In investment services it isn’t clear that the benefit of making the markets more efficient by closing small price discrepancies is worth the enormous profits and divergence of skilled manpower that has gone into this field.  Moreover, the people who could most critically benefit from having a skilled financial advisor can’t afford it, whereas those who already have a great deal of money have access to the best advice thereby accentuating differences in wealth.

For individuals the statement is even more dubious.  Consider sports where statistics provide at least something approaching objective measures of performance. Prof. Miron will have a tough time convincing White Sox fans that capitalism is in tune with performance when Adam Dunn in the first year of a four year contract that will pay him $56 million is on pace to have the lowest batting average of anyone who ever had enough at bats to qualify for the batting title (he’s hitting .163 with 157 strikeouts out of 368 at bats). 

In truth, as only who works outside of academia will notice, there is considerable luck involved in how much money you make.  How the company performs, how your area is perceived within the firm, how well your boss does and how well he or she supports you are at least as important as hard work and talent.  You can be an exceptional employee and if you are on the wrong side of an acquisition you’re likely to find yourself out of a job.

I would assume Mr. Miron would accept most of these objections, so what is he saying?  I believe his point should be understood by thinking of a normal distribution or the bell curve, that is with the bulk of the population in the middle and smaller numbers at the extremes.  Capitalism distributes income in something like a normal distribution when you look at businesses and individuals.  The majority will earn about what they are worth, with lesser numbers being either lucky or unlucky all the way to the extremes.  Attempts to equalize income aren't fair since they deny these differences.

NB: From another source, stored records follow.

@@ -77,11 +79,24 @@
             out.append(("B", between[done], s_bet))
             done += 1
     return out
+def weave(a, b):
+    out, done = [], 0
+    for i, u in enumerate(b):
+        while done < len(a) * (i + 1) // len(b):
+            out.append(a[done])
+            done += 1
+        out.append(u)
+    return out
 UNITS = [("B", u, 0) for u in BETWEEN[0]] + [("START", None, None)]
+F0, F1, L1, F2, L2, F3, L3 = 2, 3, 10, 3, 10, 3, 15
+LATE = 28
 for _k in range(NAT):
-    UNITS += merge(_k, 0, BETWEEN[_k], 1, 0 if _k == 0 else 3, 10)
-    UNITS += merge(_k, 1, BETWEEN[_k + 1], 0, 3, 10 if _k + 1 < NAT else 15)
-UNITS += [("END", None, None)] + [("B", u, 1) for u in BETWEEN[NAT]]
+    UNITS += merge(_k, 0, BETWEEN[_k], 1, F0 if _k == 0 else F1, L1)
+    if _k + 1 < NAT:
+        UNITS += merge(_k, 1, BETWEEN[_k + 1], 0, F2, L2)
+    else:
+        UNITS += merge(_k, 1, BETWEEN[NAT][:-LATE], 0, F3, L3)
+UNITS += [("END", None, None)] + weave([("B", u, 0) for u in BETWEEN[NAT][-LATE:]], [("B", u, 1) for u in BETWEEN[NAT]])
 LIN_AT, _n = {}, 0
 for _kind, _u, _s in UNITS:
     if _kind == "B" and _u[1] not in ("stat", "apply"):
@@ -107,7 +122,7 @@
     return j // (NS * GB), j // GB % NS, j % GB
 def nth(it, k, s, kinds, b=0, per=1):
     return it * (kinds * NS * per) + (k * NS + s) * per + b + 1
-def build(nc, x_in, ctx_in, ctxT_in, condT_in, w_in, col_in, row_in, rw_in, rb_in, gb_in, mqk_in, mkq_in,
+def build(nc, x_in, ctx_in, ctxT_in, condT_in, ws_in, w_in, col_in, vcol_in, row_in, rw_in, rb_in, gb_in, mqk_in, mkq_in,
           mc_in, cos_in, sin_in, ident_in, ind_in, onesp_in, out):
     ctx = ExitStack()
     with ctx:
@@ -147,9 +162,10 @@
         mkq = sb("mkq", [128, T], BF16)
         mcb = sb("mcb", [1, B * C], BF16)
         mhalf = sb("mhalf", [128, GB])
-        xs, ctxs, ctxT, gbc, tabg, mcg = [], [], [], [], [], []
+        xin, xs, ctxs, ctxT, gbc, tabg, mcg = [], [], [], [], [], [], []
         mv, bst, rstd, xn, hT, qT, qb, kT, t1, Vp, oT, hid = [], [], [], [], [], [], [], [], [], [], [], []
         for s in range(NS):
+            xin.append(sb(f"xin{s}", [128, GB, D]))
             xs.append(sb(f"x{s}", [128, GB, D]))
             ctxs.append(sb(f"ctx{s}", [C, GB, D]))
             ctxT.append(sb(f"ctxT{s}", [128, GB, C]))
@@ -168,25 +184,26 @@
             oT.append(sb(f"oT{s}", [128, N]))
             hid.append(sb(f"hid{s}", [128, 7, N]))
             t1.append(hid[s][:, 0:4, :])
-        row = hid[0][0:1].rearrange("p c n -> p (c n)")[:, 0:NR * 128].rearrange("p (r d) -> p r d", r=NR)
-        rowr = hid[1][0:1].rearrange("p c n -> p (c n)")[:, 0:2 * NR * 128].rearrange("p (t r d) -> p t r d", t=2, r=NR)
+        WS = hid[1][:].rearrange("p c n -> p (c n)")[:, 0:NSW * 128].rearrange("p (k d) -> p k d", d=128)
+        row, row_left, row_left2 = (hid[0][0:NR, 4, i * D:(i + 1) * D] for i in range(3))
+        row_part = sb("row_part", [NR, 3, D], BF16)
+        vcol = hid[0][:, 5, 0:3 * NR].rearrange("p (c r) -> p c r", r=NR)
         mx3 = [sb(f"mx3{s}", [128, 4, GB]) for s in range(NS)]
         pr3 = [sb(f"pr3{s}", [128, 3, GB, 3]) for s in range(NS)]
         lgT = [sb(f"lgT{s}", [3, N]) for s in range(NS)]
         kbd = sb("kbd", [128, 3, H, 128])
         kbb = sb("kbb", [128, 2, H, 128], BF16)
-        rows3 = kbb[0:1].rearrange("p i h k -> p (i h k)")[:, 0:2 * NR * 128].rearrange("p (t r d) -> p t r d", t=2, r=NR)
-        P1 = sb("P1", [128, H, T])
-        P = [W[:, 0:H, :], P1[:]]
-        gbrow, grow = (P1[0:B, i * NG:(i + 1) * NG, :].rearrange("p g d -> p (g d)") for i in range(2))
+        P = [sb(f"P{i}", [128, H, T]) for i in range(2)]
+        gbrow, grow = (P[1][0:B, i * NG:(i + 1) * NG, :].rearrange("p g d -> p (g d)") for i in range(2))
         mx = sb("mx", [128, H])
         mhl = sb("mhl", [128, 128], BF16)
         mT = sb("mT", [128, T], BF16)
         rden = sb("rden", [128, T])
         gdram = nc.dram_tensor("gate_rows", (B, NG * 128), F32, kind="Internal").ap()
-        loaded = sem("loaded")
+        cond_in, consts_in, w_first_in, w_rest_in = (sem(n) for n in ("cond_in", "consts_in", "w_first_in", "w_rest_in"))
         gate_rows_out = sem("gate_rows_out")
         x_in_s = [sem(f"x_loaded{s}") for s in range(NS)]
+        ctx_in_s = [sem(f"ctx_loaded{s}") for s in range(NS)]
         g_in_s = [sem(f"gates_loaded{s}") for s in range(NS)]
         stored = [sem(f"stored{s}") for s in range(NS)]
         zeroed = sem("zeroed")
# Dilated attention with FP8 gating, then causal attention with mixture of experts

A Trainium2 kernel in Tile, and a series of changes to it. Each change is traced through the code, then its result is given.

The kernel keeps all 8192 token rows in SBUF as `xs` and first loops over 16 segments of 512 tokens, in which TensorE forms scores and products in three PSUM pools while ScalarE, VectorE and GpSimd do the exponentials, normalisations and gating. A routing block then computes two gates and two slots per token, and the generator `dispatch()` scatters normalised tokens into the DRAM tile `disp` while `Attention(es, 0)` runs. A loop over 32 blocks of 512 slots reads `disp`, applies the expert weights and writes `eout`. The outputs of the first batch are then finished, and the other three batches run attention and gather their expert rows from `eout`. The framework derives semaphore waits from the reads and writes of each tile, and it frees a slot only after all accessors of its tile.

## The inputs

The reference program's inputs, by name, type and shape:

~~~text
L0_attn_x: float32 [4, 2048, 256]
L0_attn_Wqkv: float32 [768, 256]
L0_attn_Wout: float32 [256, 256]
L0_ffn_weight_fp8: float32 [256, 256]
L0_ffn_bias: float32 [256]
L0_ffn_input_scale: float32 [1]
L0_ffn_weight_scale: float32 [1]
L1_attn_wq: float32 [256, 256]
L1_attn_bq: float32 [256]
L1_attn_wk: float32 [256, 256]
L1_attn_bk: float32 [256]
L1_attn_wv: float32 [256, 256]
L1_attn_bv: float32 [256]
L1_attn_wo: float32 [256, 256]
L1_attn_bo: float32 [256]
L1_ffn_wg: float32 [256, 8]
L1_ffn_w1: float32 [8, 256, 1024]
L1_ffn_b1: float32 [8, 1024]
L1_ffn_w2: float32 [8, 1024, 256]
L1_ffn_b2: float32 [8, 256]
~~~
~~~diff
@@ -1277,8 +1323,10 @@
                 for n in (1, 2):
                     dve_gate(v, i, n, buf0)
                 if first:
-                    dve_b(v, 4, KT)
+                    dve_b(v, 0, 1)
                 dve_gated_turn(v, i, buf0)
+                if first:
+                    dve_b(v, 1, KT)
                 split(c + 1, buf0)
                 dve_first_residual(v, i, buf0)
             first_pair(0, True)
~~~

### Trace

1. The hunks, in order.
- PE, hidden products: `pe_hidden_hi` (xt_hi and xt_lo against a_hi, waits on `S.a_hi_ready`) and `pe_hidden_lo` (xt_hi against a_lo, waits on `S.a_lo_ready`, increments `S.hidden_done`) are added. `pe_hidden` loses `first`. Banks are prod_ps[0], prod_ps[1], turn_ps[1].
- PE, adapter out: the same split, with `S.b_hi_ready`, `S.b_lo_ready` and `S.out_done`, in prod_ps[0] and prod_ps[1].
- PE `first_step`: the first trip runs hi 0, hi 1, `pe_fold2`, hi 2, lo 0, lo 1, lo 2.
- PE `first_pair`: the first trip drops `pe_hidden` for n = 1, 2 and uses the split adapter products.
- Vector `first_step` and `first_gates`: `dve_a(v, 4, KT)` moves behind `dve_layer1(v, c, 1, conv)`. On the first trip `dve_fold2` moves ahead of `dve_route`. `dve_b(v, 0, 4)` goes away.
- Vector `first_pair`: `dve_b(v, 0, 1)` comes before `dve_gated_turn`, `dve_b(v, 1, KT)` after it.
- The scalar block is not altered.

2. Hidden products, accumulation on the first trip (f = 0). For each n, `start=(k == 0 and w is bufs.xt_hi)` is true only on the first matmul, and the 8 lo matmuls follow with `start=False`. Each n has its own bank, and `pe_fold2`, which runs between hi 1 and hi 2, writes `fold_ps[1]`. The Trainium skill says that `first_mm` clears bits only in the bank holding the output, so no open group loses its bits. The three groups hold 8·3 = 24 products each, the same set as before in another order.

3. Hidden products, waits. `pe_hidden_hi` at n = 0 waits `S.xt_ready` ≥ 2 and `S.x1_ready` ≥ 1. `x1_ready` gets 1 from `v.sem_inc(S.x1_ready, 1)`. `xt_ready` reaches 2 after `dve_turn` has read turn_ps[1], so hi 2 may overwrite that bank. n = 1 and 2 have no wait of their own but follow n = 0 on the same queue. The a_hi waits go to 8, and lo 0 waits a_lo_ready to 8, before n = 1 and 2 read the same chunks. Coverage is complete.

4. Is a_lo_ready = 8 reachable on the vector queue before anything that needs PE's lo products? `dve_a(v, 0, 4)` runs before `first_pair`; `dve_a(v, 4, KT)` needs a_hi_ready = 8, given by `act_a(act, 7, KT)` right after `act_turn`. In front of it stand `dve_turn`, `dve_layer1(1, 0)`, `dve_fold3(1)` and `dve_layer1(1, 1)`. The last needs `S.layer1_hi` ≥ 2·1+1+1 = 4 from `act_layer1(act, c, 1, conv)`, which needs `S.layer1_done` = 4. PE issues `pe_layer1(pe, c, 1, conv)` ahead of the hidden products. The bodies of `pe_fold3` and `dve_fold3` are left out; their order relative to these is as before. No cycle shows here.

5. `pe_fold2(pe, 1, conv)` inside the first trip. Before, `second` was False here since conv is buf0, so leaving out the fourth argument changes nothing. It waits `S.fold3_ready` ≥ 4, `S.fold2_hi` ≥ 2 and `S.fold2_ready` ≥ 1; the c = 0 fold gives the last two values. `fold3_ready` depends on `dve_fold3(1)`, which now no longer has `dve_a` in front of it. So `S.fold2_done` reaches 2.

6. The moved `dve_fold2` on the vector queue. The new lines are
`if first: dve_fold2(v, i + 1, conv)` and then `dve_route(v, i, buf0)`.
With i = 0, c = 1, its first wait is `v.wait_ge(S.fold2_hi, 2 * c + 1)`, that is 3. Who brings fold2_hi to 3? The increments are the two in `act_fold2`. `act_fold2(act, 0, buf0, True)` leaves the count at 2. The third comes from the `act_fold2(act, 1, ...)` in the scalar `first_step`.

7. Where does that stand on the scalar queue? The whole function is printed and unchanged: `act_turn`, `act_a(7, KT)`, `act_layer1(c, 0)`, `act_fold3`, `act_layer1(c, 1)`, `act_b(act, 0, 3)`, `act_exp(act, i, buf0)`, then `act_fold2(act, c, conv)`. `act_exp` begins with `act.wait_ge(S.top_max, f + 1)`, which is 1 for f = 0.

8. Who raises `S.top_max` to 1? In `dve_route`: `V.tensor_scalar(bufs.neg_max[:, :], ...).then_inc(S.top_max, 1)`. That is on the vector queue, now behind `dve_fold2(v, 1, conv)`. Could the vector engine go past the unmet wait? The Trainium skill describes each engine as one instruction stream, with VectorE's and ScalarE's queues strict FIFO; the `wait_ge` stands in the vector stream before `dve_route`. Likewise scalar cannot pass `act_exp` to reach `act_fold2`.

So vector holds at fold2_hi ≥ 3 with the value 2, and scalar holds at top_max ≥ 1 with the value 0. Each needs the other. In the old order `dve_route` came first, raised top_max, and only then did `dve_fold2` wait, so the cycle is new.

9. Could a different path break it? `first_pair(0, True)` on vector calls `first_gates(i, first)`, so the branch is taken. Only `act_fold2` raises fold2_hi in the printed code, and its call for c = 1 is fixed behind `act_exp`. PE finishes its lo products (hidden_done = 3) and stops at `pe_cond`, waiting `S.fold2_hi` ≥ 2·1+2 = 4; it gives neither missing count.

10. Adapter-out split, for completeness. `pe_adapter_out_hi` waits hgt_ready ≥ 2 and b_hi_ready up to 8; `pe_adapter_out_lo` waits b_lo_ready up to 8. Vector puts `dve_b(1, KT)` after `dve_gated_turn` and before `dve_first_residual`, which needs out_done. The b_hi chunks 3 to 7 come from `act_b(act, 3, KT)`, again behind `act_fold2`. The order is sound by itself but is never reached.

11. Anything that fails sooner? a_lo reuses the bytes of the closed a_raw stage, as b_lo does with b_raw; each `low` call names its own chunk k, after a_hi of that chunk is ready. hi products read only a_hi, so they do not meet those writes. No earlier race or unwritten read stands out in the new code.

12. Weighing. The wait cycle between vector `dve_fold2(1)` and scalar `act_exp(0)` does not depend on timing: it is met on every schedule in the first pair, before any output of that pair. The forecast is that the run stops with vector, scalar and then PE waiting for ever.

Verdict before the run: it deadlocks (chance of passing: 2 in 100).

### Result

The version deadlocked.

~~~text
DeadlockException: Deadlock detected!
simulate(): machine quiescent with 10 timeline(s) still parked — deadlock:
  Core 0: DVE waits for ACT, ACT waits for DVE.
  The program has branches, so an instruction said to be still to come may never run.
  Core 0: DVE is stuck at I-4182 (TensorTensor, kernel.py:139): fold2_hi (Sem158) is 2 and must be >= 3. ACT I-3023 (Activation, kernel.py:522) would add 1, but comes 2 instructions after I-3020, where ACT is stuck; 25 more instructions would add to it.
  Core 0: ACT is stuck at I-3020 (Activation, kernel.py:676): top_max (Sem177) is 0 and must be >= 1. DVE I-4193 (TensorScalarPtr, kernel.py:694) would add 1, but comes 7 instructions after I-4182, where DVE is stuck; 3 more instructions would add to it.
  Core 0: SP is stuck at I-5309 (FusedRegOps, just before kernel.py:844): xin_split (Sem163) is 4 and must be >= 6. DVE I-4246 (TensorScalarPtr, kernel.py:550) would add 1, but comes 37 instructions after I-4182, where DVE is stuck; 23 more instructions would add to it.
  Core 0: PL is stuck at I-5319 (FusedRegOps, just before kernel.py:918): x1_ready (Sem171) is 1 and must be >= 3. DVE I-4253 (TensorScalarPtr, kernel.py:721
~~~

But it is important not to oversell capitalism as I believe Prof. Miron does in this clip.  The “cure” for whatever unfairness exists in the distribution of income may well be worse than the disease.  And it should be kept in mind that the benefits of capitalism are largely derivative, that the chief argument for capitalism is that it is the only system consistent with a truly free people.  If Krushchev’s boast that communism would bury the West economically had come to pass it wouldn’t make it a better political system than ours.  What needs to be made more consistently is not an economic argument for capitalism but an argument for it that doesn’t rely on its material benefits.  And one that recognizes that life is indeed unfair.